Between the Bond movies, Scoular was busy in both film and television – she had a small role in Chaplin's last film, the dire A Countess from Hong Kong (1967), and in the same year she played Cathy, the headstrong heroine of Emily Brontë's Wuthering Heights in a TV mini-series which attempted to get the whole novel into four 50-minute episodes. Ian McShane was her Heathcliffe.

She was one of the girls to whom a young man tries to lose his virginity in Here We Go Round the Mulberry Bush (1968), and in Great Catherine (1968), based on Shaw's play about the Empress of Russia, she was the British ambassador's daughter with whom a captain (Peter O'Toole) would rather dally than fulfil his assignment to sexually satisfy Catherine (Jeanne Moreau). She worked with Phillips for the first time in Doctor in Trouble (1969), in which she was cast as the voluptuous young lady whom Doctor Burke (Phillips) chases aboard an ocean liner, having to disguise himself as a female photographer to avoid detection and the wrath of the ship's captain (Robert Morley), whose cousin happens to be his old nemesis, Sir Lancelot Spratt (James Robertson Justice).

Scoular also appeared in episodes of The Avengers ("The Super Secret Cypher Snatch"), Coronation Street (as Sue Silcock) and Crown Court, and appeared in several West End plays, including Peter Shaffer's double bill The White Liars and Black Comedy, with Ian McKellen, James Bolam and Liz Fraser at the Lyric Theatre in 1968, and Hamlet with Alan Bates and Celia Johnson at the Cambridge Theatre in 1971. She was part of a marvellous ensemble in Alan Ayckbourn's Absurd Person Singular with Fenella Fielding and Paul Eddington at the Criterion in 1974, and three years later, at the same theatre, she played in Michael Pertwee's comedy Sextet. Though the run was short, Scoular fell in love with the play's star, Phillips, and they soon began living together.

In her last London show, she supported John Mills in Little Liars, which ran for eight months at Wyndham's in 1983, its cast including Connie Booth and Dominic Guard. Later films included the sexploitation comedies Adventures of a Taxi Driver (1976) and Adventures of a Private Eye (1977).

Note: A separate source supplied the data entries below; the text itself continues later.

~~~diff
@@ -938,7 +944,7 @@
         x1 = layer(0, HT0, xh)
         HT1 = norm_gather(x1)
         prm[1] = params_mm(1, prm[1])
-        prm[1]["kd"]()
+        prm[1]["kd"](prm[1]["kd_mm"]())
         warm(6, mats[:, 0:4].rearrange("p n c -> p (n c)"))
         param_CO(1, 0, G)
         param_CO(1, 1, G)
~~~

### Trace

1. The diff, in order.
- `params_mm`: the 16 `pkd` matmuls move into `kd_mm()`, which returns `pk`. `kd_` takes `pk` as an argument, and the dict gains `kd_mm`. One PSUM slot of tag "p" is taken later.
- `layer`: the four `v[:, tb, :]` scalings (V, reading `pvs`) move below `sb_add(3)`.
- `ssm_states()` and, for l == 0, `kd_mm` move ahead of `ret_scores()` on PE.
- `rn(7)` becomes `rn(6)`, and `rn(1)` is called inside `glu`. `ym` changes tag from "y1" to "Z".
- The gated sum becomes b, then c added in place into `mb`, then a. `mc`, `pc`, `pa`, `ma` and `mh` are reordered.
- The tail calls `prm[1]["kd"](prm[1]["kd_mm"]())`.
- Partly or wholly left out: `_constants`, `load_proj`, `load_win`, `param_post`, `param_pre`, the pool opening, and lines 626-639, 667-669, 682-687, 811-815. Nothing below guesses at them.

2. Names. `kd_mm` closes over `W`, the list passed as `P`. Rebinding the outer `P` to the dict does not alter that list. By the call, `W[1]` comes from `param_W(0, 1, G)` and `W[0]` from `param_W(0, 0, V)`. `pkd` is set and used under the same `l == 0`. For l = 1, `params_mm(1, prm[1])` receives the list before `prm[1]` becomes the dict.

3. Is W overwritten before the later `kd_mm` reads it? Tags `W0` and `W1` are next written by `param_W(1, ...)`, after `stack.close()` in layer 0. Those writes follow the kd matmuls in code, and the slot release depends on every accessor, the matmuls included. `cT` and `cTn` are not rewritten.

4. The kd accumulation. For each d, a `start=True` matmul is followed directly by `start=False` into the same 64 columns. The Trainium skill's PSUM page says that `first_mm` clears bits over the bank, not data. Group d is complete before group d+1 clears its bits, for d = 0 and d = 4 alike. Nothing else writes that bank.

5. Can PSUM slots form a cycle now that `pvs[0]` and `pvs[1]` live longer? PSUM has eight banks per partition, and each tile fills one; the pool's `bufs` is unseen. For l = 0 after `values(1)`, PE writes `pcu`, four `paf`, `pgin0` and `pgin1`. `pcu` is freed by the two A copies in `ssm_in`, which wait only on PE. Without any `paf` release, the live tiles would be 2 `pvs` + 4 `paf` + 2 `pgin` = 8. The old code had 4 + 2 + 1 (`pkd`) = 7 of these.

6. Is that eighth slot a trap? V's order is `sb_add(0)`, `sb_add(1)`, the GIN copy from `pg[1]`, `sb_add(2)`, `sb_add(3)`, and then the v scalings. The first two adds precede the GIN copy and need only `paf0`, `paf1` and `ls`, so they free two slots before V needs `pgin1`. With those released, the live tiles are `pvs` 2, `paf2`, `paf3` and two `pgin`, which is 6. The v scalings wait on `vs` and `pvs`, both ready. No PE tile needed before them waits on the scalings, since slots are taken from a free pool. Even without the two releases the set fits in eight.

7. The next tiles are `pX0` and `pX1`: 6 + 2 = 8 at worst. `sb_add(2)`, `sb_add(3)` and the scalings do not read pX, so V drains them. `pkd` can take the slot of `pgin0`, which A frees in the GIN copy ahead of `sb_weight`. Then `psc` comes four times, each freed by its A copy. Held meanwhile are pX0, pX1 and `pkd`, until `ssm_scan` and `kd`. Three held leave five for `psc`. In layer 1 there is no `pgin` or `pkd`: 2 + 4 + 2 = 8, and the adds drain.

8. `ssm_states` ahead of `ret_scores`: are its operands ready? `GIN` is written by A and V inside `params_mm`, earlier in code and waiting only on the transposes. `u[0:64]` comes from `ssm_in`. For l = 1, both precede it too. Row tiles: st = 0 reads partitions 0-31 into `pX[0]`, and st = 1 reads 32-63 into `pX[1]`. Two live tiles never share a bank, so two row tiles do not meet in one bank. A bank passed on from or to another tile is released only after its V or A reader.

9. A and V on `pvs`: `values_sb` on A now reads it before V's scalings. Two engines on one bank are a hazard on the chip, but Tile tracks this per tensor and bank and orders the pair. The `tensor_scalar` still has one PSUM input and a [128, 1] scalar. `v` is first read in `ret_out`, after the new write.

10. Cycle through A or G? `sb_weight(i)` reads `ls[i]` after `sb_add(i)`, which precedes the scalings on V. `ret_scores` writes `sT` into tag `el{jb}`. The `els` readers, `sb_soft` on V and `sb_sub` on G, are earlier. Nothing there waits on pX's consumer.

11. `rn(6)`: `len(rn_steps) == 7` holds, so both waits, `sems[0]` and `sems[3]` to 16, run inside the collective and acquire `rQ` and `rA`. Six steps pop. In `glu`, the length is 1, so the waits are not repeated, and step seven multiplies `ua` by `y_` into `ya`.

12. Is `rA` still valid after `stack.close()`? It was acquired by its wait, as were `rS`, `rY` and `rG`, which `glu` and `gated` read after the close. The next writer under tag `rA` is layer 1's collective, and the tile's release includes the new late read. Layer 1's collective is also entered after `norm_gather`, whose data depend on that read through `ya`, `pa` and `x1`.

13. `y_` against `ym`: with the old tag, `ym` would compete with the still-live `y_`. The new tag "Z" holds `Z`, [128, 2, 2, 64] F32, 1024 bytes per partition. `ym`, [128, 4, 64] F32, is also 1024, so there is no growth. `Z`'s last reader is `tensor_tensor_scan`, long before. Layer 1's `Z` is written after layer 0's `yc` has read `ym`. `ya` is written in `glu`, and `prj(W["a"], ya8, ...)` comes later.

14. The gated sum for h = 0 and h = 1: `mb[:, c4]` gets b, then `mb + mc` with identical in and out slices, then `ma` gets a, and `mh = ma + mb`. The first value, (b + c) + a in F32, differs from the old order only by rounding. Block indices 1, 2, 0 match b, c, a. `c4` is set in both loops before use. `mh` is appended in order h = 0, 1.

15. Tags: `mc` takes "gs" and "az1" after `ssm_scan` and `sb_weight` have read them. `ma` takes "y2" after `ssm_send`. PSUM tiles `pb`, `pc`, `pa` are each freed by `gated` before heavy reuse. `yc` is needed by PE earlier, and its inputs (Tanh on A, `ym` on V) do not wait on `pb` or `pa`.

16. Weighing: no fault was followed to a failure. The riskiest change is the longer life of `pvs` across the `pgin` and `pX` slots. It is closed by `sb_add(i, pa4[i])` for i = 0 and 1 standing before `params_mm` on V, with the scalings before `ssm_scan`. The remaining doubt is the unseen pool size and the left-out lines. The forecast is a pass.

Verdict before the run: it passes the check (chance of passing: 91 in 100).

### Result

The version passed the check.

As she grew older, Scoular became the victim of depression and anorexia, but she nevertheless had success as the sexually voracious Lady Agatha Shawcross in the television series You Rang, M'Lord?, a merciless pastiche of Upstairs, Downstairs which ran from 1988 to 1993.

Tom Vallance

Angela Scoular, actress: born London 8 November 1945; married 1982 Leslie Phillips (one son from a previous relationship, four stepchildren); died London 11 April 2011.